## WHAT IS NEEDED
Present the following data again exactly as it is shown.

------ RECORDS FOR PROCESSING

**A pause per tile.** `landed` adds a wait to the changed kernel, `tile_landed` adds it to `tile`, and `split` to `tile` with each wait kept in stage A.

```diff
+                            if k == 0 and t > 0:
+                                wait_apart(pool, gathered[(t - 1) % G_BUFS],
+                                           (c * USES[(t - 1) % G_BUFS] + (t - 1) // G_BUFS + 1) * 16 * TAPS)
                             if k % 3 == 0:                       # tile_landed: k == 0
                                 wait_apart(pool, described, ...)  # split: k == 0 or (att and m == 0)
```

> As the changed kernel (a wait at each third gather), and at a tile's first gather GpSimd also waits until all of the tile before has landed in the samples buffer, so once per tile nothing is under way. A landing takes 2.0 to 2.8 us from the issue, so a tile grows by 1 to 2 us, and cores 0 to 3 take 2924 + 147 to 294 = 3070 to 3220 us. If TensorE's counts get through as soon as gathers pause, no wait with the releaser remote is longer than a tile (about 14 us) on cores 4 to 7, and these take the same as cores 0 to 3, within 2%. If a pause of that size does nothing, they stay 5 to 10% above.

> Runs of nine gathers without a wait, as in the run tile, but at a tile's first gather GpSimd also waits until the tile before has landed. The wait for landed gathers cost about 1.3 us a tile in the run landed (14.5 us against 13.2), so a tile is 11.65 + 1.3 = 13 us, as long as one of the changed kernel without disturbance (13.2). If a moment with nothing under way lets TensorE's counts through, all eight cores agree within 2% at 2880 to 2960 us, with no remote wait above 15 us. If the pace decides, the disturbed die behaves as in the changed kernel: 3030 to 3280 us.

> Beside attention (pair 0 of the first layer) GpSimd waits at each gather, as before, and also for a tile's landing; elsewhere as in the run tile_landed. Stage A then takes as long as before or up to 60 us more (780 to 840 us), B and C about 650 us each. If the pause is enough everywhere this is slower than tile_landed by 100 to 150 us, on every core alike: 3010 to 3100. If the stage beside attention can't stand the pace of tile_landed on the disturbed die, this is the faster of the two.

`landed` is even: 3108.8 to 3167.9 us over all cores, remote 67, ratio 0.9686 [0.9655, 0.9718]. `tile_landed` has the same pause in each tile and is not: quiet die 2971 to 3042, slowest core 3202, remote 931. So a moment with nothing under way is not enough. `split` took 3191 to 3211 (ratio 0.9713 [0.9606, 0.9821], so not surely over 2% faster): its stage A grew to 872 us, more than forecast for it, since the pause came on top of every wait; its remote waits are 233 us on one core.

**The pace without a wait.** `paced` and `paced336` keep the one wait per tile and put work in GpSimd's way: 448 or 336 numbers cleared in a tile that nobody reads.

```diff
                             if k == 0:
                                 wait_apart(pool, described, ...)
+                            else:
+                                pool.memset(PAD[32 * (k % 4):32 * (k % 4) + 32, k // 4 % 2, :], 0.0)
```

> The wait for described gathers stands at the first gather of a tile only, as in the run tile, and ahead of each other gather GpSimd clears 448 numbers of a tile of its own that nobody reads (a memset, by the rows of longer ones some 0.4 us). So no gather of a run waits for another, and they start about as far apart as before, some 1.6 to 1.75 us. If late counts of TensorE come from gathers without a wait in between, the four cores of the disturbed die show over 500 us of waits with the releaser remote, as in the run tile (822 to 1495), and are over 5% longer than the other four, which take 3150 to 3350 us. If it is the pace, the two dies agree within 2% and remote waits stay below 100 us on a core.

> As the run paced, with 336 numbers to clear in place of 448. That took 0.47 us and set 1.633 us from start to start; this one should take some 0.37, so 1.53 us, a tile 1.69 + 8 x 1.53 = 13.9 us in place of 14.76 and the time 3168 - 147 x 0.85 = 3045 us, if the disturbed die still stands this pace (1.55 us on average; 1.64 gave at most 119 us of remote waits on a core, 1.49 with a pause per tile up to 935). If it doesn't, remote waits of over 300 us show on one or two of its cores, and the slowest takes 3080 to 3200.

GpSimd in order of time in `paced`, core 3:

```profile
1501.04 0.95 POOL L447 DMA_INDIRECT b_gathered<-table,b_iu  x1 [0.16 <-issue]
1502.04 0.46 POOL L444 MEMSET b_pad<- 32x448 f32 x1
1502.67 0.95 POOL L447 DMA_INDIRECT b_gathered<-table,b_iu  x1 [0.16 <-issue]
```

------------

## ANSWER TO THE EXERCISE
**A pause per tile.** `landed` adds a wait to the changed kernel, `tile_landed` adds it to `tile`, and `split` to `tile` with each wait kept in stage A.

```diff
+                            if k == 0 and t > 0:
+                                wait_apart(pool, gathered[(t - 1) % G_BUFS],
+                                           (c * USES[(t - 1) % G_BUFS] + (t - 1) // G_BUFS + 1) * 16 * TAPS)
                             if k % 3 == 0:                       # tile_landed: k == 0
                                 wait_apart(pool, described, ...)  # split: k == 0 or (att and m == 0)
```

> As the changed kernel (a wait at each third gather), and at a tile's first gather GpSimd also waits until all of the tile before has landed in the samples buffer, so once per tile nothing is under way. A landing takes 2.0 to 2.8 us from the issue, so a tile grows by 1 to 2 us, and cores 0 to 3 take 2924 + 147 to 294 = 3070 to 3220 us. If TensorE's counts get through as soon as gathers pause, no wait with the releaser remote is longer than a tile (about 14 us) on cores 4 to 7, and these take the same as cores 0 to 3, within 2%. If a pause of that size does nothing, they stay 5 to 10% above.

> Runs of nine gathers without a wait, as in the run tile, but at a tile's first gather GpSimd also waits until the tile before has landed. The wait for landed gathers cost about 1.3 us a tile in the run landed (14.5 us against 13.2), so a tile is 11.65 + 1.3 = 13 us, as long as one of the changed kernel without disturbance (13.2). If a moment with nothing under way lets TensorE's counts through, all eight cores agree within 2% at 2880 to 2960 us, with no remote wait above 15 us. If the pace decides, the disturbed die behaves as in the changed kernel: 3030 to 3280 us.

> Beside attention (pair 0 of the first layer) GpSimd waits at each gather, as before, and also for a tile's landing; elsewhere as in the run tile_landed. Stage A then takes as long as before or up to 60 us more (780 to 840 us), B and C about 650 us each. If the pause is enough everywhere this is slower than tile_landed by 100 to 150 us, on every core alike: 3010 to 3100. If the stage beside attention can't stand the pace of tile_landed on the disturbed die, this is the faster of the two.

`landed` is even: 3108.8 to 3167.9 us over all cores, remote 67, ratio 0.9686 [0.9655, 0.9718]. `tile_landed` has the same pause in each tile and is not: quiet die 2971 to 3042, slowest core 3202, remote 931. So a moment with nothing under way is not enough. `split` took 3191 to 3211 (ratio 0.9713 [0.9606, 0.9821], so not surely over 2% faster): its stage A grew to 872 us, more than forecast for it, since the pause came on top of every wait; its remote waits are 233 us on one core.

**The pace without a wait.** `paced` and `paced336` keep the one wait per tile and put work in GpSimd's way: 448 or 336 numbers cleared in a tile that nobody reads.

```diff
                             if k == 0:
                                 wait_apart(pool, described, ...)
+                            else:
+                                pool.memset(PAD[32 * (k % 4):32 * (k % 4) + 32, k // 4 % 2, :], 0.0)
```

> The wait for described gathers stands at the first gather of a tile only, as in the run tile, and ahead of each other gather GpSimd clears 448 numbers of a tile of its own that nobody reads (a memset, by the rows of longer ones some 0.4 us). So no gather of a run waits for another, and they start about as far apart as before, some 1.6 to 1.75 us. If late counts of TensorE come from gathers without a wait in between, the four cores of the disturbed die show over 500 us of waits with the releaser remote, as in the run tile (822 to 1495), and are over 5% longer than the other four, which take 3150 to 3350 us. If it is the pace, the two dies agree within 2% and remote waits stay below 100 us on a core.

> As the run paced, with 336 numbers to clear in place of 448. That took 0.47 us and set 1.633 us from start to start; this one should take some 0.37, so 1.53 us, a tile 1.69 + 8 x 1.53 = 13.9 us in place of 14.76 and the time 3168 - 147 x 0.85 = 3045 us, if the disturbed die still stands this pace (1.55 us on average; 1.64 gave at most 119 us of remote waits on a core, 1.49 with a pause per tile up to 935). If it doesn't, remote waits of over 300 us show on one or two of its cores, and the slowest takes 3080 to 3200.

GpSimd in order of time in `paced`, core 3:

```profile
1501.04 0.95 POOL L447 DMA_INDIRECT b_gathered<-table,b_iu  x1 [0.16 <-issue]
1502.04 0.46 POOL L444 MEMSET b_pad<- 32x448 f32 x1
1502.67 0.95 POOL L447 DMA_INDIRECT b_gathered<-table,b_iu  x1 [0.16 <-issue]
```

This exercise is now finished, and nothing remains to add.